Second, relapse and resistance. The main mechanisms include BCMA loss (antigen-negative relapse) and T-cell exhaustion (antigen-positive relapse). Multi-target and armored CAR-T designs are emerging to address these challenges. Multi-target constructs counter antigen escape, while armored CAR-T secreting IL-15 or resisting TGF-β signaling helps maintain T-cell fitness. These innovations are gradually reducing relapse rates and prolonging remission duration.

Third, safety and regulatory oversight. In 2024, the FDA required all BCMA and CD19 CAR-T products to carry a boxed warning regarding the potential risk of secondary T-cell malignancies. However, large real-world studies show an extremely low incidence (<0.2%). This highlights the importance of rational risk assessment, long-term monitoring, and robust data registries. For new targets such as GPRC5D, clinicians must also be aware of characteristic skin, oral, and nail-related adverse events—typically manageable but requiring clinical experience.

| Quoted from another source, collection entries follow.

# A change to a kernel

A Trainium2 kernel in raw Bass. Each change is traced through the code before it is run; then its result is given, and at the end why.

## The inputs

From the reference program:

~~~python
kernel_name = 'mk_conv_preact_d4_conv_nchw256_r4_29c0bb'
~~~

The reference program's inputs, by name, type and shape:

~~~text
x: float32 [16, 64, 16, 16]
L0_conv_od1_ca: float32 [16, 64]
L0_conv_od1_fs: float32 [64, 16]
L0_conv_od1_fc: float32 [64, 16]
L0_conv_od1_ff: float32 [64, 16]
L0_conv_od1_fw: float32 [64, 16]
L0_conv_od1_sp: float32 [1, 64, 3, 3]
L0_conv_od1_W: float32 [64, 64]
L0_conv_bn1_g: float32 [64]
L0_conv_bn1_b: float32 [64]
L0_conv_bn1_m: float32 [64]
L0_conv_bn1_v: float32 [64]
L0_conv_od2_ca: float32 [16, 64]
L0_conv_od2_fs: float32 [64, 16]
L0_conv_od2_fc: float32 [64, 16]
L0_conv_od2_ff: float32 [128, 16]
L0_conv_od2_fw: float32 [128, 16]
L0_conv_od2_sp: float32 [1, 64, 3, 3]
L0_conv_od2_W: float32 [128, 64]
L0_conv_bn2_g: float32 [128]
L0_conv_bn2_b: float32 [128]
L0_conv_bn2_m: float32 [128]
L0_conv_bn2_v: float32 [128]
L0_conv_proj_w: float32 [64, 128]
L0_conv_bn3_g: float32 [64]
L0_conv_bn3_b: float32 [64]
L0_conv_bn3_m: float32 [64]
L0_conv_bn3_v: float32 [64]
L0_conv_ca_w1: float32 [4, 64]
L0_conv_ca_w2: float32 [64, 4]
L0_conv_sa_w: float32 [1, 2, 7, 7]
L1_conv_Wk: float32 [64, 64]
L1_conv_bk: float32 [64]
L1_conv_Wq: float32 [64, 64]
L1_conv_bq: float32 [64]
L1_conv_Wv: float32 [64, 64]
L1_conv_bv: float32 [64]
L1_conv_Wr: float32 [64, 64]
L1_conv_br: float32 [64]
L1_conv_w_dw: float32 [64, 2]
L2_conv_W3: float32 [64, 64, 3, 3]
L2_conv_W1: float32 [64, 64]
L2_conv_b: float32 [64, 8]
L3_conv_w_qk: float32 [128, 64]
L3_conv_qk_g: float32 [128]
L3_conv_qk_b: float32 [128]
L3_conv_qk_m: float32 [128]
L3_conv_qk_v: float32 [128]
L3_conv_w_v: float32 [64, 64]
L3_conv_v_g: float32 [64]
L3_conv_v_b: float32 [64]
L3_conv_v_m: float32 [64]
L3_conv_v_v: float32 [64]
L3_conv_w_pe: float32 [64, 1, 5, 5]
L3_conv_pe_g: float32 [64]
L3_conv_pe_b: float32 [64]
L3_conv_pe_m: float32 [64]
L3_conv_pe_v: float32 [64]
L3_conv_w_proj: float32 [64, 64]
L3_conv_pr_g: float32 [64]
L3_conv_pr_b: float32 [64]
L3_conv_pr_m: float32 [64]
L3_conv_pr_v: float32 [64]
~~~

Regarding treatment positioning, CAR-T therapy has made a historic shift earlier in the treatment pathway. The KarMMa-3 and CARTITUDE-4 studies confirmed its superiority in early-relapse settings. In 2024, the FDA approved Cilta-cel for lenalidomide-refractory patients at first relapse. The ongoing CARTITUDE-6 trial will directly compare CAR-T with autologous stem cell transplantation (ASCT) in frontline therapy. If positive, CAR-T could potentially replace ASCT as the standard treatment for high-risk newly diagnosed patients.

Overall, CAR-T is transitioning from “end-stage salvage therapy” to a “main therapeutic modality,” with continual breakthroughs in technology, strategy, and accessibility. It represents not only a therapeutic upgrade but also the accelerating arrival of an era in which multiple myeloma becomes a disease that is controllable—and possibly curable.

In summary, CAR-T therapy for multiple myeloma is undergoing a transformative shift from target innovation to extended efficacy and earlier clinical application. The key question moving forward is no longer whether CAR-T works, but rather how to ensure that more patients can access it earlier and more safely.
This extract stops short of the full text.